Identifying and managing new and emerging risks

Many risk management practitioners are struggling to connect the risk management process to the strategic planning process. Identifying and managing emerging risks can have serious implications for the strategic planning process.

Emerging risks are considered trends, innovations and potential game changers most relevant to a specific sector. They can include macro trends such as: urbanization, technological innovations (e.g., robotics), and political changes (e.g., Brexit), to name but a few examples.

A challenge when it comes to emerging risks is that they are known to some extent, but are not likely to materialize or have an impact for several years. An emerging risk slowly starts as a (mega) trend or an innovation but that slow start can potentially have a very high impact on the longer term.

One example of an emerging risk for public entities is the aging of the public workforce due to a higher life expectancy, combined with improved healthcare services and changes to the retirement age.

In order to help public entities consider whether an aging public workforce may or may not be an emerging risk issue, public entities need to take a few actions to begin to understand the risks and the opportunities associated with this aging workforce.

Some actions may include: (i) obtain the overview of employees that are approaching retirement age; (ii) evaluate whether these employees are considered as critical functions; (iii) consider the causes and consequences associated with the risk of having a percentage of these employees leave, for example tomorrow; (iv) assess the processes related to knowledge management and knowledge transfer; and (v) align employment policies, plans and programs with the appetite of the organization for encouraging early retirement or discouraging staying after a certain age. 

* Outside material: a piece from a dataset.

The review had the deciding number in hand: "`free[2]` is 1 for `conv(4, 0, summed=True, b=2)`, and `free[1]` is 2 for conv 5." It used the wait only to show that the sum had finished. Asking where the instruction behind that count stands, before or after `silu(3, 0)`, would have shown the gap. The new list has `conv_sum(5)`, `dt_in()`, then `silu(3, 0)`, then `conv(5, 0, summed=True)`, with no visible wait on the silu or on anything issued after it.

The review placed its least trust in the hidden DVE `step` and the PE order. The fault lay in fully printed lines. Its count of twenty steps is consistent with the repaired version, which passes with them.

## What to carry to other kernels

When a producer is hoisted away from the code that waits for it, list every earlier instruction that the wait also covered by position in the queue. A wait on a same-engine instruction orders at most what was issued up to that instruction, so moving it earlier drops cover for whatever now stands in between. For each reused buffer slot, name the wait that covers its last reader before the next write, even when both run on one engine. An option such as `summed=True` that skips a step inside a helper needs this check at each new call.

Public entities may or may not already address (some of) the risks and opportunities associated with the aging of public workforce, but this is maybe symptomatic of a more important issue for some public entities, which is not being sufficiently prepared for emerging risks due to unsufficient available information of the impact or likelihood of such emerging risks. To be able to effectively respond to emerging risks when they materialize, public entities must therefore adopt a systematic approach that incorporates emerging risks in their risk management process.


Some key questions may include:

  1. What emerging risks are relevant for us? Is the impact significant? What is the time span (short term, medium term, long term) that we foresee?
  2. What are the assumptions that are destabilized if the risk materializes?
  3. What are the strategies for risk response?
  4. How can we continuously monitor emerging risks?


As a matter of fact, emerging risks are particularly important in the strategic planning process since it has a long term time span. By focusing on trends that are slowly emerging, public entities can identify potential shifts in critical assumptions and develop or modify strategies to either minimize the negative effects or capitalize on the opportunities that an emerging risk may present.

Incorporating the consideration of emerging risk in the strategic planning process can yield great benefits, such as having sufficient time to prepare. This is an opportunity for the risk management function to be a value-adding resource in the strategic planning process.